Because they wanted good status of all water bodies. That starts with the ecosystem and the ecological quality.
What does a ‘Good status’ imply?
That all parameters must be in at least good status: chemical, ecological, quantitative pressures and pollutants.
Why focus on ecosystem based river basin management?
Human induced changes have resulted in damage to the morphology and hydrology of water bodies. –> rivers are diluters for waste water discharged and ecosystems, these have to be protected.
What are main physical pollutants?
Solids (suspended and dissolved)
Thermal pollution
Main chemical pollutants?
-Toxic metals e.g. AMD
-Pathogens and carcinogens
-Pharmaceutical products
-Poisonous chemicals e.g. Chlorine, arsenic, benzene, fluoride, . . .
Radioactive contamination (radium&uranium in small amounts from rock and soil)

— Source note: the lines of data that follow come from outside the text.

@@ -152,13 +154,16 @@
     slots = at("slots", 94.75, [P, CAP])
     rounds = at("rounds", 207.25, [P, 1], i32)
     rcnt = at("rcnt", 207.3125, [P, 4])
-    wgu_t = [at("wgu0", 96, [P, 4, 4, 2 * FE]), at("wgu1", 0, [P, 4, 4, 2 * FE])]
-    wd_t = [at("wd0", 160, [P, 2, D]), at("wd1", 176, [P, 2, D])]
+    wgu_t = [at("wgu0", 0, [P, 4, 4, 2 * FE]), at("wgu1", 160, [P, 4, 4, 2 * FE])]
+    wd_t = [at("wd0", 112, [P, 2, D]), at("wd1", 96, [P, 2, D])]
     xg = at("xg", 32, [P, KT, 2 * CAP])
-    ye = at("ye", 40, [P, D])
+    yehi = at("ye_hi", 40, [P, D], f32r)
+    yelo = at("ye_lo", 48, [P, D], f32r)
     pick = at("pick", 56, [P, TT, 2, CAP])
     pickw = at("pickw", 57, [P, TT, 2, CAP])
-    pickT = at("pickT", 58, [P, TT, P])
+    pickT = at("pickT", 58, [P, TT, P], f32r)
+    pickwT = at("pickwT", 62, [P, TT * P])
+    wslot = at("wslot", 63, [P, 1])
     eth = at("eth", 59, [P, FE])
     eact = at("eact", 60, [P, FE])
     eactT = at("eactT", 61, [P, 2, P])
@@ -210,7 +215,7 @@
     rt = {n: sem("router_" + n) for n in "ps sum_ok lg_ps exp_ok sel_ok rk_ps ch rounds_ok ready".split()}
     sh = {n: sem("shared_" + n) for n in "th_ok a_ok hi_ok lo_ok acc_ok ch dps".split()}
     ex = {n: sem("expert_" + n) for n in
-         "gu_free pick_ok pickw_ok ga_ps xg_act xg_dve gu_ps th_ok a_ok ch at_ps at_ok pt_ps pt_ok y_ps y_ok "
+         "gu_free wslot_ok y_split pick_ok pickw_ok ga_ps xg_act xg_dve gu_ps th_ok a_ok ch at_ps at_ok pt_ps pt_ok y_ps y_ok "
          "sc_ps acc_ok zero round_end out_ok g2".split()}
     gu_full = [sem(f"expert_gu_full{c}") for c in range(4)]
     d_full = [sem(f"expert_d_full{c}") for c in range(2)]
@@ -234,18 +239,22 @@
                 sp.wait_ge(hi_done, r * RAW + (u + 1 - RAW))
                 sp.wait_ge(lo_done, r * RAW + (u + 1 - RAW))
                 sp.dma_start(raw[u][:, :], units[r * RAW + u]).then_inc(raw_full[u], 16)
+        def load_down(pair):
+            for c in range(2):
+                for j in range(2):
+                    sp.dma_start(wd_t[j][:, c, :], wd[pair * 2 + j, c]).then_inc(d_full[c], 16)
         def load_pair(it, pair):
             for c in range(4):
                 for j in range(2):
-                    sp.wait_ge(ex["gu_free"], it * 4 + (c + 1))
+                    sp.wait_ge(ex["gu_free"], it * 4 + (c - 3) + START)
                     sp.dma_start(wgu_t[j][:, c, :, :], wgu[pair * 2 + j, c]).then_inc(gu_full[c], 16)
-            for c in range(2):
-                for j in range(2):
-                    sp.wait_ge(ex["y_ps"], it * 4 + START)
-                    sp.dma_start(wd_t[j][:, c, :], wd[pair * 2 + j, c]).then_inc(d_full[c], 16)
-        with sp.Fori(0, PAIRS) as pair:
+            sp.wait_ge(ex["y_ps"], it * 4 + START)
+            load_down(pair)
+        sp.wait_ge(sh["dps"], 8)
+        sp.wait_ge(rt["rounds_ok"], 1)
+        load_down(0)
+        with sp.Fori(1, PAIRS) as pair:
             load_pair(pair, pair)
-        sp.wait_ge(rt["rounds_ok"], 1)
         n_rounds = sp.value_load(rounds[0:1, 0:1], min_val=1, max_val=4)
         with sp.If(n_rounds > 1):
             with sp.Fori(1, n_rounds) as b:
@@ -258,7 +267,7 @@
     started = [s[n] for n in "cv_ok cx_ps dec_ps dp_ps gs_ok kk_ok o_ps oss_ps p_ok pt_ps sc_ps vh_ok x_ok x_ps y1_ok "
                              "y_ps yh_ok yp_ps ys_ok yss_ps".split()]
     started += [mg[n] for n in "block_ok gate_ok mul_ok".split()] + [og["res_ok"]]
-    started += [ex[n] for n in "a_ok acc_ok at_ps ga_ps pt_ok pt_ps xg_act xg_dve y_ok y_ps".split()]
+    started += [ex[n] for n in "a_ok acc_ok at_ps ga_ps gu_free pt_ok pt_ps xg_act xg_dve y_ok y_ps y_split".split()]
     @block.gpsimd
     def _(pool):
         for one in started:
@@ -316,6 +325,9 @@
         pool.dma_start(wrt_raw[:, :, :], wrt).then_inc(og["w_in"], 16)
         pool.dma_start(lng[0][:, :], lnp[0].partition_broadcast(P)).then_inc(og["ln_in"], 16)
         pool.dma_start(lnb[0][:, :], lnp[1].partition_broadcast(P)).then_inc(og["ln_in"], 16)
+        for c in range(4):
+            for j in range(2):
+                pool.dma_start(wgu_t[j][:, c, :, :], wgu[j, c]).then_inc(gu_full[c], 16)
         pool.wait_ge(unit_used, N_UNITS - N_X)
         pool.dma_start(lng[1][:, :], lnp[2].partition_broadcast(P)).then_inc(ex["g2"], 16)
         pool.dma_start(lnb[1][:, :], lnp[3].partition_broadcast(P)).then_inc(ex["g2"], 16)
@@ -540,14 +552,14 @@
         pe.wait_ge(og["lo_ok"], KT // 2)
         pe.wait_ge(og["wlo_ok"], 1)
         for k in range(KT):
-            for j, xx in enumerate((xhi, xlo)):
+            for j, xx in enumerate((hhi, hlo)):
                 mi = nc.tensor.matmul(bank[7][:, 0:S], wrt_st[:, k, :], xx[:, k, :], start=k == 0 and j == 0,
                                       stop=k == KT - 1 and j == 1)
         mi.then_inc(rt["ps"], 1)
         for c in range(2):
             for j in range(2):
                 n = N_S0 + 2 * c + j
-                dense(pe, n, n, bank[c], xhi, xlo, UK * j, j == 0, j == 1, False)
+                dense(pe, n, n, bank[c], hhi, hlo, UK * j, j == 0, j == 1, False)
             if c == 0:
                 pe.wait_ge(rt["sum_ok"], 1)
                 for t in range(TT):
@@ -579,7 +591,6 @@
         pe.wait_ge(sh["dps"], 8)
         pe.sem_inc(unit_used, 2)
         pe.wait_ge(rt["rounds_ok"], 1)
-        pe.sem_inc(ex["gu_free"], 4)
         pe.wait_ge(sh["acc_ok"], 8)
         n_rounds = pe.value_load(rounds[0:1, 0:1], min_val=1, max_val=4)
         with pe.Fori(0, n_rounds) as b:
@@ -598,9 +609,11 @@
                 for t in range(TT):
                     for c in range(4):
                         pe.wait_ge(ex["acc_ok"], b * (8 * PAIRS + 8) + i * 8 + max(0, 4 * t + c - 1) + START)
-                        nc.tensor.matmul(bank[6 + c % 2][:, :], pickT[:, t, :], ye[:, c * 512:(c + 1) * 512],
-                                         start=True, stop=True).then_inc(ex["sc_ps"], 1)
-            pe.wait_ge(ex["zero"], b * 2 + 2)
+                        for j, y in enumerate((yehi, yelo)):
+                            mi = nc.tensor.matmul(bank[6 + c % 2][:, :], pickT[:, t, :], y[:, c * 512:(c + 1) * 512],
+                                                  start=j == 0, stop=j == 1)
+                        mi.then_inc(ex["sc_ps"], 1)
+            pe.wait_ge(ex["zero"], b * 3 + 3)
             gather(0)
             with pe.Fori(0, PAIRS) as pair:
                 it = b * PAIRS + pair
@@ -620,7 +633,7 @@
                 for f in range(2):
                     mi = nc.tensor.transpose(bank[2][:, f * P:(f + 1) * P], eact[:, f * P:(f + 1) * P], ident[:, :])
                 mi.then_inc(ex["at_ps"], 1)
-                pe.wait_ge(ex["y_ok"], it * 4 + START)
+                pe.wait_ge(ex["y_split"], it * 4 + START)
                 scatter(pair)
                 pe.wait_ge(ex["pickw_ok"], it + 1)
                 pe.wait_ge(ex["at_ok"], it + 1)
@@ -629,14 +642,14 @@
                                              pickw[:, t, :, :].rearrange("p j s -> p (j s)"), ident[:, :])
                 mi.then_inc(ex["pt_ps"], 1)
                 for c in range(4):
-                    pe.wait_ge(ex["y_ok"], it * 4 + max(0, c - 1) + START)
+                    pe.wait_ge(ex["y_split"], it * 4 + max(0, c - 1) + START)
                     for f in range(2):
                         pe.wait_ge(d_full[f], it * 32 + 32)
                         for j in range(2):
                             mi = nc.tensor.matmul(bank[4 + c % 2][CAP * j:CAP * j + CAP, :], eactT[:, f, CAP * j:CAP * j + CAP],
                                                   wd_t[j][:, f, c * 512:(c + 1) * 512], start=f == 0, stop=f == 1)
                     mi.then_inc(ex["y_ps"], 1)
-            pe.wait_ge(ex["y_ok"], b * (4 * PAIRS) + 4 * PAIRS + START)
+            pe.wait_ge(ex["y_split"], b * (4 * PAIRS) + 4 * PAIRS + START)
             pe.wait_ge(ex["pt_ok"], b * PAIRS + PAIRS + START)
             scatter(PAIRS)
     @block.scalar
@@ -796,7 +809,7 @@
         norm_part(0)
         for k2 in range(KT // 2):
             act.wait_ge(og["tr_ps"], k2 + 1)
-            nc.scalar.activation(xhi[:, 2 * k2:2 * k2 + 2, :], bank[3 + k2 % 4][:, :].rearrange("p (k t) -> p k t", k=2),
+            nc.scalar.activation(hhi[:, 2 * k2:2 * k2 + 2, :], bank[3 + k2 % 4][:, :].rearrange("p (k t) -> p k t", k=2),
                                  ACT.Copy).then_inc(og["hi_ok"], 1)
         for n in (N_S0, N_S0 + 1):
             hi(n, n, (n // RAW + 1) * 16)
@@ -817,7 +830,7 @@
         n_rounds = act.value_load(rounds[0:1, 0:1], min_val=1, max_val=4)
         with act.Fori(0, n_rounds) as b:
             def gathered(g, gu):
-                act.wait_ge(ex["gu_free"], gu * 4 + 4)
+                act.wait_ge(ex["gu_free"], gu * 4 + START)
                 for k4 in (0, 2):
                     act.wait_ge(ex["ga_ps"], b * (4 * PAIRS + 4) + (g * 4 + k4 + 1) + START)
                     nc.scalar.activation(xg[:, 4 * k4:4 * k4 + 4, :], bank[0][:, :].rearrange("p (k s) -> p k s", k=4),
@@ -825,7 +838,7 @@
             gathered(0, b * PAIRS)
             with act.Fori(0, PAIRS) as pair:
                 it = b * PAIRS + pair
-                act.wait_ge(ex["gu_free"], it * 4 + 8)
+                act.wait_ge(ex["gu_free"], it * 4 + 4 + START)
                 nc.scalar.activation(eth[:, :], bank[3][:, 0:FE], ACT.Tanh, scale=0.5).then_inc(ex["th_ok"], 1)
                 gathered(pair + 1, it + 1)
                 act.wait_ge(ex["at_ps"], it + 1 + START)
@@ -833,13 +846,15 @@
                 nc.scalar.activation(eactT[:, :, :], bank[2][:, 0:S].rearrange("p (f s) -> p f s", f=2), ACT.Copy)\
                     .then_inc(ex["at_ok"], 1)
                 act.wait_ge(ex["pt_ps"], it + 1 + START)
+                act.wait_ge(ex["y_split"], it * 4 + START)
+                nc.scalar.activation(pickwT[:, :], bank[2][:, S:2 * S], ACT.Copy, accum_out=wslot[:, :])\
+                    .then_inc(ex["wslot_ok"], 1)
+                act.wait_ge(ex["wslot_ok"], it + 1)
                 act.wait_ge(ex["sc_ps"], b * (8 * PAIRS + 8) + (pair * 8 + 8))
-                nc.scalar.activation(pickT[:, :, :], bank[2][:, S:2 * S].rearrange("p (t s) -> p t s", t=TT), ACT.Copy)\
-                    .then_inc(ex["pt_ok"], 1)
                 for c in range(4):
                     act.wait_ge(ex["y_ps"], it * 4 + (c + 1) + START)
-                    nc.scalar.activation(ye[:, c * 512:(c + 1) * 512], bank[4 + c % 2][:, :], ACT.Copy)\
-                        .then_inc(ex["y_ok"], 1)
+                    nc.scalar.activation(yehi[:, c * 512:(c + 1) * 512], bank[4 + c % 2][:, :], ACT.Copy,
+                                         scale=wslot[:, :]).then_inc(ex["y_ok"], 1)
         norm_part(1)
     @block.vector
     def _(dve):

- nutriënts (nitrogen and phosphorus)
sources: effluent, fertilizers, agricultural waste, urban runoff
Tell me the water quality scale (BOD)
1 -2 Very Good: not much organic matter in water supply
3-5 Fair: moderately clean
6-9 poor: somehwat polluted, organic matter present.
100 +: Very poor: very polluted, contains organic matter
How does groundwater become polluted?
Surface and subsufrace contaminant generated by man-made discharges and leachates.
Agriculturle: nitrogen pollution. as nitrogen enters the hydrologic circle.